Again, the AI is doing something not all that different from what an intelligent human would do. The fact it is done by a machine is only marginally relevant, because we are getting into philosophical questions about how it works and so on. Even if AGI is achieved, I think copyright will be extended to include the output of the machines. But what might change is that the value of information goes down as it gets easier to produce.

>Let's not waste time comparing bits of infomation to physical objects either. We can revisit this discussion when Star Trek replicators are invented.

It's not a waste. Even in the case where replicators existed, the output of a replicator would cost something because energy is not free. I don't think it is free in Star Trek if memory serves me right. The replicator and the holodeck, being finite resources, must be allocated intelligently and fairly among the crew. Same for the physical space aboard the ship. If anyone was to be a pack rat with unlimited replicator access, they might flood an entire deck with trinkets.

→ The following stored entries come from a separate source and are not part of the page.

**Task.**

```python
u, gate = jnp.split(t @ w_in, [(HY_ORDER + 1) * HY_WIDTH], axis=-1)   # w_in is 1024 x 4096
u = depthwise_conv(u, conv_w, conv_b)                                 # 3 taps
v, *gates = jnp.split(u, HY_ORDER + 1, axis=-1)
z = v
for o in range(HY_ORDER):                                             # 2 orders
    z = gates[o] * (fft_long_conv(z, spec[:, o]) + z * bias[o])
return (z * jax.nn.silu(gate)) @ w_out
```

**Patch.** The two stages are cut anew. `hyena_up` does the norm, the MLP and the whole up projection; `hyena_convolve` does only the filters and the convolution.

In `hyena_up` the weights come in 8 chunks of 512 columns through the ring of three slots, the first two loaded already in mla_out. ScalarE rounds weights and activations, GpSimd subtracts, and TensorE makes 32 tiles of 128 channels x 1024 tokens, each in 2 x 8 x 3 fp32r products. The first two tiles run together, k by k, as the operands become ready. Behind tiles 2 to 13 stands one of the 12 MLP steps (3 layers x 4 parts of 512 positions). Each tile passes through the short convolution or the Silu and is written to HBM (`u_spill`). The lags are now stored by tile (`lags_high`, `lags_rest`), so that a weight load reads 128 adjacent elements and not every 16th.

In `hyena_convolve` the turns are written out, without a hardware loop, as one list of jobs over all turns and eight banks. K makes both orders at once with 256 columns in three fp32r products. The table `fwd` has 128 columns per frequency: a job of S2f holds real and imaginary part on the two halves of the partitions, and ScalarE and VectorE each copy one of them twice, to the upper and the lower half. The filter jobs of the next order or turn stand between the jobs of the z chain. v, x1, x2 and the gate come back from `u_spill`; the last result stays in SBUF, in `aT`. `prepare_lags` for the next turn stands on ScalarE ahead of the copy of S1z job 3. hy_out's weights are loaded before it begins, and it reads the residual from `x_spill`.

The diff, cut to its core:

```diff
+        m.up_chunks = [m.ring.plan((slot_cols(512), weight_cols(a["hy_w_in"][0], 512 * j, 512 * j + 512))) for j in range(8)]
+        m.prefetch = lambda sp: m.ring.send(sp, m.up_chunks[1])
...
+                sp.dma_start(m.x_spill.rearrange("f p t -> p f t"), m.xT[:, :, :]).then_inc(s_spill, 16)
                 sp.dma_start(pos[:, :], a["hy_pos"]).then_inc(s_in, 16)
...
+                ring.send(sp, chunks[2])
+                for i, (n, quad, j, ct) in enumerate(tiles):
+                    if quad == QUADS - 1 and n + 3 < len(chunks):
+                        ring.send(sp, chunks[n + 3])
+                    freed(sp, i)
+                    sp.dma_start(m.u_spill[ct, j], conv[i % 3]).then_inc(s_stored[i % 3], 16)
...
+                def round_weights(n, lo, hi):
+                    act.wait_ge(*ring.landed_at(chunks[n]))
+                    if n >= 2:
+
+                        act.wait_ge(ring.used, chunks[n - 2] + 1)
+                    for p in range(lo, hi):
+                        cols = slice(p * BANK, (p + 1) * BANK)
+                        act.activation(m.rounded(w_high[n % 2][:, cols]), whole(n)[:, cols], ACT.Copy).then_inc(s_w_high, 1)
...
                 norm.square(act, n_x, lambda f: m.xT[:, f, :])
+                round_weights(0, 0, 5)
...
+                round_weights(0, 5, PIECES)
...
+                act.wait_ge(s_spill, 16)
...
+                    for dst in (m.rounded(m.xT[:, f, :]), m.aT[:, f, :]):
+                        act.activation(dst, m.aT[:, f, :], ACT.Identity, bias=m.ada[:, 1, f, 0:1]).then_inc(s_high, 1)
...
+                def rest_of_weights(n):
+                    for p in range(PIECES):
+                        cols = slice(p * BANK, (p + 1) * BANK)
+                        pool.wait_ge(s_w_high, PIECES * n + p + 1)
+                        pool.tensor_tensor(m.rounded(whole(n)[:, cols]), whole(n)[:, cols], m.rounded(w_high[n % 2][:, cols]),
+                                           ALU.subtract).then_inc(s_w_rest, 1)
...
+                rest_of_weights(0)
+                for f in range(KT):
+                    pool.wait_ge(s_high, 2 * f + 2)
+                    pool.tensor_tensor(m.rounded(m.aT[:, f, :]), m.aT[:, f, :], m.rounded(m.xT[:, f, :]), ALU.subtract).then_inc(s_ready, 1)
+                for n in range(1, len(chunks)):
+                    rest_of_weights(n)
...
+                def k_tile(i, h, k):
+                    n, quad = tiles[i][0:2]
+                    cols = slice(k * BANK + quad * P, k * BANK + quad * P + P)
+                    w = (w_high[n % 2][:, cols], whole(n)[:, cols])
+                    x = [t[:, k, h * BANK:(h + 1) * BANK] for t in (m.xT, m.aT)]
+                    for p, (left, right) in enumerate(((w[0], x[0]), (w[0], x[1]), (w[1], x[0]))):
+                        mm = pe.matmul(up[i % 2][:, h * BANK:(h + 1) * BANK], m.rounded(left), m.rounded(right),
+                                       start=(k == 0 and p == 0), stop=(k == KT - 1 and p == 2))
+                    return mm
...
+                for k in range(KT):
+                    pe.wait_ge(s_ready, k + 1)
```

Likewise, even though copying is easy, it still represents a theft from the producer of the information. We are only debating details of the mechanics of how it works, to decide whether AI actually copies enough to be infringing and what the damages might actually be. That is one big question. That's one line of questioning. The other is, can the output of an AI be copyrighted? I think the answer to that question is definitely yes.

isodev · 2025-10-26T16:26:54 1761496014

Not really, only a handful of authorities have weighed on that and most of them in a country where model providers literally buy themselves policy and judges.